In our previous post, we talked about how to select rows and columns from a dataframe using labels and indices, In this post we will learn how to use boolean vectors to filter or select data from a dataframe and a series.
1 . Boolean Indexing on a DataFrame with single condition –
Let’s read the data to work with.
import pandas as pd import numpy as np df = pd.read_csv("https://raw.githubusercontent.com/bprasad26/lwd/master/data/gapminder.tsv", sep='\t') df.head()
suppose we want to find out, all the countries where life expectancy is less than 50 years. It will be hard to select the data based on label or indices because it is not obvious. But this can be easily done using boolean indexing.
To select data using boolean indexing, first we need to create a boolean mask like this.
# boolean mask # all rows where lifeExp < 50 years df['lifeExp'] < 50
Here, you can see that whenever a rows has lifeExp value less than 50 years, you get a True value otherwise a False value.
Now, you can use this mask to save in a variable then select the required data like this –
# create a mask life_mask = df['lifeExp'] < 50 # then select the data df[life_mask]
Or a more easier and shortcut way is to directly pass the mask to the dataframe to select the data like this.
# applying directly df[df['lifeExp'] < 50]
You can use all kinds of comparison operators. Let’s say that you want to select all the data relate to India.
You can also combine .loc method with boolean indexing.
# using loc with boolean index df.loc[df['country']=='India', :]
If you want, you can also select just a fewer columns instead of selecting all columns.

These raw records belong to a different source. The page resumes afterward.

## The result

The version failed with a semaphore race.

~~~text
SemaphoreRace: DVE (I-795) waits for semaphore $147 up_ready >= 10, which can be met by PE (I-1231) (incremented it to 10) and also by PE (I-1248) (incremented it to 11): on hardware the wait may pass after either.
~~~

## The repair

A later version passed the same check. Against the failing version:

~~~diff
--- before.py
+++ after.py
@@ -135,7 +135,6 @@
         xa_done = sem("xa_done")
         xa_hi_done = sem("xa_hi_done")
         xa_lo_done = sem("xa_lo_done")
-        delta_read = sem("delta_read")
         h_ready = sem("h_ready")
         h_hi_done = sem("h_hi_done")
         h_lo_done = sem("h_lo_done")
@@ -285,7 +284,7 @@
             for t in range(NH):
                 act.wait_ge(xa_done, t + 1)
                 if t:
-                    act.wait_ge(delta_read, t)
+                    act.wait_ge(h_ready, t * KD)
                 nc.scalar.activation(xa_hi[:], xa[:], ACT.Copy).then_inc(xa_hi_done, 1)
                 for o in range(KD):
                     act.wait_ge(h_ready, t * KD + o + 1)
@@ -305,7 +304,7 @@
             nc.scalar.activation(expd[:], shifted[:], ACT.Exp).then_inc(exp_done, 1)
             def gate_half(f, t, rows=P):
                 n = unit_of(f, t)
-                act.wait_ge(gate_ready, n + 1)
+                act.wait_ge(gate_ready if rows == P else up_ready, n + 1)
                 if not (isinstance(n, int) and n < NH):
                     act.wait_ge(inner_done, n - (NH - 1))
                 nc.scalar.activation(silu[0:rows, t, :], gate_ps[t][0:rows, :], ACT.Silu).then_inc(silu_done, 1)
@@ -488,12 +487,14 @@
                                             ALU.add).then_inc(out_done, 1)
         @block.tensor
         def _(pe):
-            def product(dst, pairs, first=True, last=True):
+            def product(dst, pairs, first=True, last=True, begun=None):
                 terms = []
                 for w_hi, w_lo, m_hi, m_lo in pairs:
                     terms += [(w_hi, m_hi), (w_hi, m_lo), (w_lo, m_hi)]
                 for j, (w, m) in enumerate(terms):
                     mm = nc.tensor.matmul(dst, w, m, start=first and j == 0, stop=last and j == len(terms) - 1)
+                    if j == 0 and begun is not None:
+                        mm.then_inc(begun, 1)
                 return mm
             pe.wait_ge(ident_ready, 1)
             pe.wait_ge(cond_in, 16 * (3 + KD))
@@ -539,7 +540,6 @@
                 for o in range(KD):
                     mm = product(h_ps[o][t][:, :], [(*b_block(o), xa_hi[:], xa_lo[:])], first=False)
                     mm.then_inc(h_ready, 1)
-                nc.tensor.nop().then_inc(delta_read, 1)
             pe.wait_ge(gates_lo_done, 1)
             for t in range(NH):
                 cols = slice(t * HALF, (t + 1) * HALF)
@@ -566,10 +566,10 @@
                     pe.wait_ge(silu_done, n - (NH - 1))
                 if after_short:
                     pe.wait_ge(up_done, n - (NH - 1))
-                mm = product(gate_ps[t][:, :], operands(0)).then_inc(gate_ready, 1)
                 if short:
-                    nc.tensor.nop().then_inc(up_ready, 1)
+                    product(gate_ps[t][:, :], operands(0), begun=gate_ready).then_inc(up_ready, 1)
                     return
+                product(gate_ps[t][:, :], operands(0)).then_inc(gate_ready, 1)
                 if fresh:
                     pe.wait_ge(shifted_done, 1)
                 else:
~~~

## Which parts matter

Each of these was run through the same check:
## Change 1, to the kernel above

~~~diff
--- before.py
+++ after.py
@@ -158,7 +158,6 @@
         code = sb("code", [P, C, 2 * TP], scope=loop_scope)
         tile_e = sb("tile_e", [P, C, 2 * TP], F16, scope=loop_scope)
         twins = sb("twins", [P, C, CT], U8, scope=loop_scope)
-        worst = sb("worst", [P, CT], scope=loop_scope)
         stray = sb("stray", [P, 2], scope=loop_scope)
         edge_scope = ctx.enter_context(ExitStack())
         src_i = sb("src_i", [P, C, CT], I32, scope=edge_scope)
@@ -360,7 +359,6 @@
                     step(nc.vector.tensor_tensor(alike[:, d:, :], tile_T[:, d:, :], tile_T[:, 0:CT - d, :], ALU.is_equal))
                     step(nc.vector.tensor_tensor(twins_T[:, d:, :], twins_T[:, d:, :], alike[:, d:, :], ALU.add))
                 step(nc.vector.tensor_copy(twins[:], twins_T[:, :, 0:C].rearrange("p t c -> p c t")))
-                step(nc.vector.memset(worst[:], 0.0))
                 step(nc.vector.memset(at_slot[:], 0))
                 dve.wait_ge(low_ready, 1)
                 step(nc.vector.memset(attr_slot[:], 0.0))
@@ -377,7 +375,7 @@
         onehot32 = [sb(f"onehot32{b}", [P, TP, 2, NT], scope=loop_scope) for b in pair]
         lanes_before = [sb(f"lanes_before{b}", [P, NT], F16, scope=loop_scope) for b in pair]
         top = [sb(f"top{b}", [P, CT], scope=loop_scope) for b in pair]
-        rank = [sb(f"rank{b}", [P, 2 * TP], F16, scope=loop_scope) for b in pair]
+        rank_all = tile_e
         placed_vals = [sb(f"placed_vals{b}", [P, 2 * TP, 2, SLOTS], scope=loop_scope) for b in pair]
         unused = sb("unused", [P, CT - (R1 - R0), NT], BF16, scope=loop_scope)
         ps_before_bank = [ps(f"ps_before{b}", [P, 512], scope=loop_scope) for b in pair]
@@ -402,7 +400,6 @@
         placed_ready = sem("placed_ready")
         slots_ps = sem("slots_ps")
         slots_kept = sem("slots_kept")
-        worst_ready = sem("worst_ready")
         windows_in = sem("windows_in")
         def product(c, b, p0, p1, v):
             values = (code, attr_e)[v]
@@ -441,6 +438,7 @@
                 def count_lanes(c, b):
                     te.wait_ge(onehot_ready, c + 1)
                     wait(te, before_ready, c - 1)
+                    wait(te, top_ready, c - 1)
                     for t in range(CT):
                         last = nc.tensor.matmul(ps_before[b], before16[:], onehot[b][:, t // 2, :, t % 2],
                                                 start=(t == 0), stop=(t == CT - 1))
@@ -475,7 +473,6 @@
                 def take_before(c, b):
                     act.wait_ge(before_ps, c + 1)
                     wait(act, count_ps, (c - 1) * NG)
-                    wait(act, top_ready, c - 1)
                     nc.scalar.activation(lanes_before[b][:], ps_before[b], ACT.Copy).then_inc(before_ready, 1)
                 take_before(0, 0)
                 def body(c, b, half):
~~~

Boolean indexing with iloc method does not work, if you try you will get NotImplementedError.
2 . Boolean indexing on a DataFrame with Multiple Conditions –
You can also apply multiple conditions to select data. For or we use the pipe symbol (|),for and we use (&) and for not we use (~) symbol.
Let’s say you want to find out all the data where the lifeExp is less than 50 years and the population is greater than 100 million.
df[(df['lifeExp'] < 50) & (df['pop'] > 100000000)]
one thing to notice that when you combine multiple conditions, you need to wrap every conditions with a parenthesis as I did here. If you don’t then you will get a ValueError as the truth value of a series is ambiguous.
If you want to select all the countries data which is not an Asian country, and the life expectancy is greater than 50 years.
df[~(df['continent']=='Asia') & (df['lifeExp'] > 50)]
3 . Boolean Indexing on a Series with single and multiple conditions –
You can also apply boolean indexing on a series. Let’s create a series from the dataframe.
s = df['year'] s
Now, to select all the rows of data where year is greater than 1970.
s[s > 1970]
And for multiple conditions, if you want to select all the data where year less than 1960 or greater than 1980.
s[(s< 1960) | (s > 1980)]
That’s it for today, see you soon.